2015-10-14 10:26:08 | Weblog

 2015年10月11日の日曜日のNHK「日曜討論」は改造内閣の閣僚(菅義偉、林幹雄、石井啓一、丸川珠代、中谷元、加藤勝信)が出席して、「安倍改造内閣 経済・安保 閣僚に問う」 をテーマに据えていた。

 「日曜討論」の公式サイトには、〈安倍改造内閣が掲げる“一億総活躍社会”とは?「GDP600兆円」「出生率1.8」目標の実現は?また安全保障関連法成立後の外交・安保政策は?6人の閣僚に問います。〉と宣伝している。

 で、初入閣ながら、1億総活躍担当相という重職を担った加藤勝信が「1億総活躍社会」についてどう認識しているのか、その個所に関する発言を文字起こししてみた。

 司会はいつもの通りに,島田敏男と中川緑。

 中川緑「視聴者からの意見で、『1億総活躍社会の意味が分からない』とか、『スローガンはいいが、実際に現場がよくなる見通しがあるのだろうか』、こういった声がある一方で、『人口減少や経済が先細り、日本の未来は決して明るくない。安倍総理のリーダーシップに期待したい』、こういった意見も寄せられています。
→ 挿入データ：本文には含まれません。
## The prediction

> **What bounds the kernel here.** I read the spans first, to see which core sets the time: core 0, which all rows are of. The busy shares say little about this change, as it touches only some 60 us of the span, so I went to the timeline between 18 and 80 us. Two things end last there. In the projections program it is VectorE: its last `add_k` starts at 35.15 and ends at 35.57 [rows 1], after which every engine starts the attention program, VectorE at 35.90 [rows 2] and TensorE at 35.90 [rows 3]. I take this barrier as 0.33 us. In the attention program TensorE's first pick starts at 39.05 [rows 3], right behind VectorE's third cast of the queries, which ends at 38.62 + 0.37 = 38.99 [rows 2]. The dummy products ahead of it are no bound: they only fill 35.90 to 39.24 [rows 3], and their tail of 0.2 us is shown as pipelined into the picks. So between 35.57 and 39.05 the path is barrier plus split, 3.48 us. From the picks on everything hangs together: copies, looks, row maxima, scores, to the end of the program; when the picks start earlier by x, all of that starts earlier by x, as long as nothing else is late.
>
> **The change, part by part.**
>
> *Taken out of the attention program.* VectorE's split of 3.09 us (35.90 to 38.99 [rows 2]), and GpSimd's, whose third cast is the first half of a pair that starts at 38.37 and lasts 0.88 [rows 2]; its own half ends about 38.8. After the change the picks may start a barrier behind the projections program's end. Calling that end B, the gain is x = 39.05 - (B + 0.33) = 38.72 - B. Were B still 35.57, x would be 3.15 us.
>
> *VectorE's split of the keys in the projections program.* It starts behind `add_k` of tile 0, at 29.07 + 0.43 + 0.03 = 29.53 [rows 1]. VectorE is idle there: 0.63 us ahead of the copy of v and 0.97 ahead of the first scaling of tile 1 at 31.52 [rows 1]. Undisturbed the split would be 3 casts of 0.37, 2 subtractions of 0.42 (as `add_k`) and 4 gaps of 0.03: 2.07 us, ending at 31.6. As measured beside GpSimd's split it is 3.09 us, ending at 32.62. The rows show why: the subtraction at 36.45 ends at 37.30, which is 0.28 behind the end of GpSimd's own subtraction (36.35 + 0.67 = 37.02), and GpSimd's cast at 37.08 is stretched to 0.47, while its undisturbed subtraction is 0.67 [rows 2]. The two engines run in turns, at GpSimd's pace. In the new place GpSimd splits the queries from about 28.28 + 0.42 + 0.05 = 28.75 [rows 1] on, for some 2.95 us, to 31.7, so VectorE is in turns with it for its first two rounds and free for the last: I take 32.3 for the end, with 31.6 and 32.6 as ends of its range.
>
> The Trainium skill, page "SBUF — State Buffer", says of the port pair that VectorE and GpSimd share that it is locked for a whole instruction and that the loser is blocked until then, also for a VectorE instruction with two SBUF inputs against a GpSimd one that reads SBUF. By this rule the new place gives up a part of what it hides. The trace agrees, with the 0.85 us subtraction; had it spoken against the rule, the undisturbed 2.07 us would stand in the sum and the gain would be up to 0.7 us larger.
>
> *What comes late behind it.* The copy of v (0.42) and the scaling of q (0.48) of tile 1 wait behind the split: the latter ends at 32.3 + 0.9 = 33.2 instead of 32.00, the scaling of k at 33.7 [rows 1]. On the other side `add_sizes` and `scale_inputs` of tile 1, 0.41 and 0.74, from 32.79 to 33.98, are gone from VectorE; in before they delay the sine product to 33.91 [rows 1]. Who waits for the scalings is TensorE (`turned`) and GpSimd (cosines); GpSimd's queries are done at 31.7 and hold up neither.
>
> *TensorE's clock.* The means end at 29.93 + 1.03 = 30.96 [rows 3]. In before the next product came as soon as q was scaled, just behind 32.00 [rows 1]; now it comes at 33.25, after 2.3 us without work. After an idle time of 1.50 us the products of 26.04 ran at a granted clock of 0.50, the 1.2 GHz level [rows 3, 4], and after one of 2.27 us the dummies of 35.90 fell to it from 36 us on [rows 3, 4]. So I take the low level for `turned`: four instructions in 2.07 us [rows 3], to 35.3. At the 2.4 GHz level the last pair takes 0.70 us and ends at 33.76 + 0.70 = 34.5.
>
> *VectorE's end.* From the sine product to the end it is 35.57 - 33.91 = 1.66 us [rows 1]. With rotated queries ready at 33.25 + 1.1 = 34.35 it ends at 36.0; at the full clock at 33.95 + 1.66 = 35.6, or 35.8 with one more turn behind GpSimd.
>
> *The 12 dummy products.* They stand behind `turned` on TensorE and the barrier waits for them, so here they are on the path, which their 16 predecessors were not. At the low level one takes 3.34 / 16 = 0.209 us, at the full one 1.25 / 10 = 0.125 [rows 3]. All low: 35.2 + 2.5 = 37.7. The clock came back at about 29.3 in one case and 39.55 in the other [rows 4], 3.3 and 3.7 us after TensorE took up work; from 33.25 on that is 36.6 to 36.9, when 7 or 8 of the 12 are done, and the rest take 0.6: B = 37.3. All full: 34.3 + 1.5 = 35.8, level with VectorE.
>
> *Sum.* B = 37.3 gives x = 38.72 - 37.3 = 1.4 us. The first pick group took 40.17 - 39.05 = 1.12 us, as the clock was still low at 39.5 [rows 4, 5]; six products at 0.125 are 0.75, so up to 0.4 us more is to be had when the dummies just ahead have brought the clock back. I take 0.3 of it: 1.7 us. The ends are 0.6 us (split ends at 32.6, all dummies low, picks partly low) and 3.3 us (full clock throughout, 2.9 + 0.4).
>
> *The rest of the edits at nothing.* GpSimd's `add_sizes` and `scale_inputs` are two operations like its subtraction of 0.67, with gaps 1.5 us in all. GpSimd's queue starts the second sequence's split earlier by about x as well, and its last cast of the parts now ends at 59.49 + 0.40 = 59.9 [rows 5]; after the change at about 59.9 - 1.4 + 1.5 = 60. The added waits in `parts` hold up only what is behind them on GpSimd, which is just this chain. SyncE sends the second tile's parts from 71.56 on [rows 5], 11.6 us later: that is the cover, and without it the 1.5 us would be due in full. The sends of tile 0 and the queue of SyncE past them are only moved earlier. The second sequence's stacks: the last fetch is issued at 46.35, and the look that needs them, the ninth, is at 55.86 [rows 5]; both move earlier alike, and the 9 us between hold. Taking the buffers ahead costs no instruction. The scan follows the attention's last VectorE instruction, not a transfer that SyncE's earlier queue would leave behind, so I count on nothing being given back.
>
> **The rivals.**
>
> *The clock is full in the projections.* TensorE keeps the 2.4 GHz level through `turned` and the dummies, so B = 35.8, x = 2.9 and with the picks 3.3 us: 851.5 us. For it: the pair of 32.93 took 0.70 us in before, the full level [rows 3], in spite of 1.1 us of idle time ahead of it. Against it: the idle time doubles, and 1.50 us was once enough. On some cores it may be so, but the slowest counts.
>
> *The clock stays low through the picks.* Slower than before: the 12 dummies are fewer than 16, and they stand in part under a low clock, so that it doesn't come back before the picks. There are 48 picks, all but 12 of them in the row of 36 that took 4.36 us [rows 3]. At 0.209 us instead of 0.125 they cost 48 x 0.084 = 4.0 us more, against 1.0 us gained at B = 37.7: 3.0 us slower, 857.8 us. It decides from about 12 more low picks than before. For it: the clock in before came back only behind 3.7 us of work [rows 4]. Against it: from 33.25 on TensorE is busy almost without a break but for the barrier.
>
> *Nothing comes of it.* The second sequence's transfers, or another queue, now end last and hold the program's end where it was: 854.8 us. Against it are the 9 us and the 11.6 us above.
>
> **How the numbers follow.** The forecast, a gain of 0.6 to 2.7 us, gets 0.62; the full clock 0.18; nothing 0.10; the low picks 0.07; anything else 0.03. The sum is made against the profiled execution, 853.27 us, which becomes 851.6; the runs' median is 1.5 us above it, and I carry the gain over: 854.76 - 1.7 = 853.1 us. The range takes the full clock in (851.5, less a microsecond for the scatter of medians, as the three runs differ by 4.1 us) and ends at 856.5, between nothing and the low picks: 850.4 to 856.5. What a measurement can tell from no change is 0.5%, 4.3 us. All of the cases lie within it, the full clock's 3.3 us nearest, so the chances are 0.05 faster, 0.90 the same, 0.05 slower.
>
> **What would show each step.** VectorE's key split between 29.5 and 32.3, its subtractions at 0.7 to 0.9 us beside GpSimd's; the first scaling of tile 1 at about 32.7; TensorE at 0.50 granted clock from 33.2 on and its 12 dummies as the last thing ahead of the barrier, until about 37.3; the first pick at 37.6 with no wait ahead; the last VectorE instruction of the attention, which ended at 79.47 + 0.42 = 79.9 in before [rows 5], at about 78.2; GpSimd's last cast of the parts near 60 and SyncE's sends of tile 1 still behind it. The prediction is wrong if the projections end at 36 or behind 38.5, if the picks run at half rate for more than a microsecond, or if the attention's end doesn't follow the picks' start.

 加藤さん、伺いますが、『1億総活躍社会』、なかなか初めて聞く言葉で、視聴者からもちょっと分かりにくいという言葉が寄せられているんですが、この『1億総活躍社会』、どういう社会を目指していくのかと言うこと。そのためにどういう具体策を考えているのでしょか」

 加藤勝信「『1億』という意味ですが、まさに先ず『国民一人ひとりが』という意味であります。『総活躍』、まさに若い方も高齢者の方、女性も男性も、そして障害者や難病等、色々とハンディギャップ等を抱えていられる方々もですね、誰もが、また地域や職場や家庭、そういった場に於いてですね、その持っている力を発揮して頂く。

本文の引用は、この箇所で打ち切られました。